I got the zeros right. Most new ARM MCUs being made today are in 180nm or 130nm. The finest processes you see used for MCUs right now are 65nm. Super fine geormetries don't work so well for most MCUs. The costs don't hit a sweet spot, and the processes leak too much for good sleep operation.
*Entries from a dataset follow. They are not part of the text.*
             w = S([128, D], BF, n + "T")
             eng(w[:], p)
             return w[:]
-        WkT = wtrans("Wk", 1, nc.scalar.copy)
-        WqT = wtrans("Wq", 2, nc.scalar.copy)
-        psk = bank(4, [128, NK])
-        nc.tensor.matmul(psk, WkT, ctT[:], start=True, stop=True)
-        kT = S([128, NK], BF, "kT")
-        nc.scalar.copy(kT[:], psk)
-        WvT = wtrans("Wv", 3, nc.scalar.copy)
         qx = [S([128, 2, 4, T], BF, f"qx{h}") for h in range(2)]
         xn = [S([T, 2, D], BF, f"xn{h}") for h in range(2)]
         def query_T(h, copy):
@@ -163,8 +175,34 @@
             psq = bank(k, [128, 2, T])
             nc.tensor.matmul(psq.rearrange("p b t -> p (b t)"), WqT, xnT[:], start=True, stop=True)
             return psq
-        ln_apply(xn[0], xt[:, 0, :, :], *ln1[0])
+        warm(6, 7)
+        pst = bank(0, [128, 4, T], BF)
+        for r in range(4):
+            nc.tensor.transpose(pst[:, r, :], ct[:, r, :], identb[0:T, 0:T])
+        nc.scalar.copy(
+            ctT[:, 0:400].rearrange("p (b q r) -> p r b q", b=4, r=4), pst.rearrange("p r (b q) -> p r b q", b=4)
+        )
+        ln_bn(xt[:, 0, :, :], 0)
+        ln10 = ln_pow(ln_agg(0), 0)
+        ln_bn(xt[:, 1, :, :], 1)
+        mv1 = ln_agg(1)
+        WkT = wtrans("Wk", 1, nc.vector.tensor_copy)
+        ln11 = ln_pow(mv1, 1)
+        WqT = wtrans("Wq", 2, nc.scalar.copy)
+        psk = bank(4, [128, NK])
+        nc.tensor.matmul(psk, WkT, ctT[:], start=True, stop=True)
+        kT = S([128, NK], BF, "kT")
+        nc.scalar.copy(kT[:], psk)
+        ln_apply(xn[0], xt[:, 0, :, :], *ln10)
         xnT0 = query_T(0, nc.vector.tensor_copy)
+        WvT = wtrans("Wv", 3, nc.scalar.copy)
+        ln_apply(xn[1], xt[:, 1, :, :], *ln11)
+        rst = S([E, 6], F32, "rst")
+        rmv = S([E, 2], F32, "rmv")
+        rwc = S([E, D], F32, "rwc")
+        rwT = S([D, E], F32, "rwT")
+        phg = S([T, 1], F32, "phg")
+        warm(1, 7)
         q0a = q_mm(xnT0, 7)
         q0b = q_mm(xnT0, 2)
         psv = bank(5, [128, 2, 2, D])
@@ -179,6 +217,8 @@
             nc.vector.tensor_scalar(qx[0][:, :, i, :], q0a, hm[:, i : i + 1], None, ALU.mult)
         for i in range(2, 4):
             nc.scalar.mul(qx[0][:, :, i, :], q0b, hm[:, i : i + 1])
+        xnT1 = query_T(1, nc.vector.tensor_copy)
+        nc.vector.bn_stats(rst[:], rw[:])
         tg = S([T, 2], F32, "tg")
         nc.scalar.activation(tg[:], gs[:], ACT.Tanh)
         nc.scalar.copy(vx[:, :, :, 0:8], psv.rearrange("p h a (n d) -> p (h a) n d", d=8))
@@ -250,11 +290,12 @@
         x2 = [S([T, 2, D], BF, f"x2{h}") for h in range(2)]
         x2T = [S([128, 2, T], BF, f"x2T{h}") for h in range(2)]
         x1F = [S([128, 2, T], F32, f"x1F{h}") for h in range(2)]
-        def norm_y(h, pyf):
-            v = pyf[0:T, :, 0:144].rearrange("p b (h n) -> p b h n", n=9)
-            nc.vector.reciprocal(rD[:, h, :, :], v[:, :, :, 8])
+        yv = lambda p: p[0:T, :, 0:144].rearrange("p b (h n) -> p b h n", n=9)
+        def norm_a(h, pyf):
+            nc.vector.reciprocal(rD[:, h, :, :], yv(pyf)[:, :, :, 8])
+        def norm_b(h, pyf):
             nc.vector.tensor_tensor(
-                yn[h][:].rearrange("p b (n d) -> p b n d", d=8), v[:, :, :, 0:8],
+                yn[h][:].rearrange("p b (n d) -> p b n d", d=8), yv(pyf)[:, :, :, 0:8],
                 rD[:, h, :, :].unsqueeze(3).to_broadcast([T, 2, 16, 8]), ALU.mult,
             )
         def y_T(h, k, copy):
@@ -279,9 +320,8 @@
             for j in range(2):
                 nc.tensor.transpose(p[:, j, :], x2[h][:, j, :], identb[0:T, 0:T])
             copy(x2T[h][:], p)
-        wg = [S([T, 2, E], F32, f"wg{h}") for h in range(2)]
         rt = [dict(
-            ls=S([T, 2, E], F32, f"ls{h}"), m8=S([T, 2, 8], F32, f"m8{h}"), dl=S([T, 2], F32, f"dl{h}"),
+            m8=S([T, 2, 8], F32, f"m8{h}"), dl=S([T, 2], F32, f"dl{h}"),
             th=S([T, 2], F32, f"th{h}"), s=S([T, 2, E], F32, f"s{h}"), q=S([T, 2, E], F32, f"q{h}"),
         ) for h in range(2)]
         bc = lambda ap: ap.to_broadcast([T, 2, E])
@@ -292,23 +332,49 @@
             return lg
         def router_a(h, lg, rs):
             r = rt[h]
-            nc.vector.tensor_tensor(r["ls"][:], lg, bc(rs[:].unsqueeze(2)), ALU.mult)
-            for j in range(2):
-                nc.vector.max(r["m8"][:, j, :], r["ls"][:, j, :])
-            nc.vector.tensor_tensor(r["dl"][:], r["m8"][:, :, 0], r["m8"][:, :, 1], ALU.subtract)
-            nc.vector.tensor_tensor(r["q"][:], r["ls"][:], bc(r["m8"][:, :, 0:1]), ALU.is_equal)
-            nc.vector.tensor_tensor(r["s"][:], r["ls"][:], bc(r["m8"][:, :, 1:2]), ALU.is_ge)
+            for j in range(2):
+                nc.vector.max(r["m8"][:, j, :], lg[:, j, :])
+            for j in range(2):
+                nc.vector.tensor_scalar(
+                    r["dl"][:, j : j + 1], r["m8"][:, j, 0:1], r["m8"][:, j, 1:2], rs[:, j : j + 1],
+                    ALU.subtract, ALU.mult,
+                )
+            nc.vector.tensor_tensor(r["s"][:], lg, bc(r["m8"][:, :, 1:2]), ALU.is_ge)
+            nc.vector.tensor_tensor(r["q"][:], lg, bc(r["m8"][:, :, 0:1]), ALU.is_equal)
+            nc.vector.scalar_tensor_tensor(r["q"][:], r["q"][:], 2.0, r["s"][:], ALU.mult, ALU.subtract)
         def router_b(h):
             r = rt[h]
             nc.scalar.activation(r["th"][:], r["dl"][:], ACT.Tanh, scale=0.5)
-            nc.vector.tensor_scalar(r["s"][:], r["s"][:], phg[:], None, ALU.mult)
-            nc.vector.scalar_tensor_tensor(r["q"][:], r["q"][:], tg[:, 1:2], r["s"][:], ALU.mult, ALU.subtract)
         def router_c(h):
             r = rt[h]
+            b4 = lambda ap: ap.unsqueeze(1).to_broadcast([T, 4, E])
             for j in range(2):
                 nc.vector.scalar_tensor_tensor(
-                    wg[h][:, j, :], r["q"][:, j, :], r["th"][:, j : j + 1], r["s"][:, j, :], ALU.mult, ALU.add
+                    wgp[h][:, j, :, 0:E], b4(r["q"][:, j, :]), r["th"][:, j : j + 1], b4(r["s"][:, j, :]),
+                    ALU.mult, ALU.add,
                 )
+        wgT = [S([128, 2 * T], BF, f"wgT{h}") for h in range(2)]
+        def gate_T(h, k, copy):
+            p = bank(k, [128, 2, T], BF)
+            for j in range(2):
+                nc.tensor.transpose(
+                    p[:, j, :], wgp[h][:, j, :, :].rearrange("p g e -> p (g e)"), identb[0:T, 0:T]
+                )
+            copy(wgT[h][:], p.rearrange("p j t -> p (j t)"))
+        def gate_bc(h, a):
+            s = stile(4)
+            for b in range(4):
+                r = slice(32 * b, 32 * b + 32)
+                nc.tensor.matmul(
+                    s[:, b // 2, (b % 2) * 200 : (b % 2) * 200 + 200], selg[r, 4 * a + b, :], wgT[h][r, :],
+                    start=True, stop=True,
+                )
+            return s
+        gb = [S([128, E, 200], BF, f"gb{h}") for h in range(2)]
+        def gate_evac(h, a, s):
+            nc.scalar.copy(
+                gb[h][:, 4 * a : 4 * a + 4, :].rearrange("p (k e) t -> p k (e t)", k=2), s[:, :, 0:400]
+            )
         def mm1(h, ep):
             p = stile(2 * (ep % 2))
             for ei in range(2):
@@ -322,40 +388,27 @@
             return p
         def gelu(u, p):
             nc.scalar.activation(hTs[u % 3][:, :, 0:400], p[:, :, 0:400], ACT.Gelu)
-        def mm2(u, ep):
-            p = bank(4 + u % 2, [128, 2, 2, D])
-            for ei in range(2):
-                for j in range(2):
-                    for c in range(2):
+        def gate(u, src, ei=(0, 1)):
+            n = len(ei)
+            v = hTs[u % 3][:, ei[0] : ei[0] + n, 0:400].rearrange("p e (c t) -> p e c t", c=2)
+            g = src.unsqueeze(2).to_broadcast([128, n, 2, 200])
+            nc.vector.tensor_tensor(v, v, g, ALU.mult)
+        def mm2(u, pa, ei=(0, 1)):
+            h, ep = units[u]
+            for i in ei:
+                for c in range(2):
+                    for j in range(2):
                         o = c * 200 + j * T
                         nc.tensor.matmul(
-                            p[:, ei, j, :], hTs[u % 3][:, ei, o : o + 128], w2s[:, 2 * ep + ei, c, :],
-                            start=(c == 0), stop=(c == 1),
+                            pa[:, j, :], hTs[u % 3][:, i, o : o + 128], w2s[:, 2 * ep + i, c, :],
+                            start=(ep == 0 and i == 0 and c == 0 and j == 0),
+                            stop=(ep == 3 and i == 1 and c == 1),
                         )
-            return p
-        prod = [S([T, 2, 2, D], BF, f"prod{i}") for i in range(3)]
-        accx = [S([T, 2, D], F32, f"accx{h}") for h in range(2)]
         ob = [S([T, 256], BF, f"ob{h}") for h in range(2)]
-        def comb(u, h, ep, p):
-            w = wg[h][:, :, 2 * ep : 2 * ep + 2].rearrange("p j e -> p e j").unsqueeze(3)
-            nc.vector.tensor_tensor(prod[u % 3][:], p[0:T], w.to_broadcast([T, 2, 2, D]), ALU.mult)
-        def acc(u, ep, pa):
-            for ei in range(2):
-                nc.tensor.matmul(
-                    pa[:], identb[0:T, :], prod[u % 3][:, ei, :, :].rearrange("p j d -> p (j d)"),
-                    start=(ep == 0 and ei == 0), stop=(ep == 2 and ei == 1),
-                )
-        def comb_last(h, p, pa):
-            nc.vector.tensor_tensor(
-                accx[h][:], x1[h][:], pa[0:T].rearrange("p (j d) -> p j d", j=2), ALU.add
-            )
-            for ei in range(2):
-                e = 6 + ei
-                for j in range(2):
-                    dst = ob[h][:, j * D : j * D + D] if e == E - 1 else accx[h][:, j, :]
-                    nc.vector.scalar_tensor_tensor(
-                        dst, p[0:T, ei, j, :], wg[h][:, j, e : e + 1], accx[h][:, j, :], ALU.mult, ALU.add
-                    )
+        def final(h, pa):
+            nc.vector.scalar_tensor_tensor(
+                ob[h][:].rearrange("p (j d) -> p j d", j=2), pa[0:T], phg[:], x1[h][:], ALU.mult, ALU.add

The biggest incentive for going to 65nm has more to do with integrating RF than making a good MCU, which is why most general purpose MCUs are still in 180nm or 130nm.

It varies greatly.
New Nordic IoT chipsets are in 55nm: https://www.nordicsemi.com/eng/News/Press-Center/Press-Backgrounders/About-nRF52832
(ST) Cortex m7 chips mostly in 40nm
Many Cortex m4 chips in 90nm.

And then there are academic reports of Cortex m3/m4 chips consuming <10 uW/MHz: http://www.eas.uccs.edu/~mwickert/ece5655/lecture_notes/ARM/ece5655_chap2.pdf
https://ieeexplore.ieee.org/document/8244245

Implemented in the later technologies, however these are often talking about a very simple "MCU" system. A lot of the power is going into bus/NoC infrastructures and clock/power domain crossing.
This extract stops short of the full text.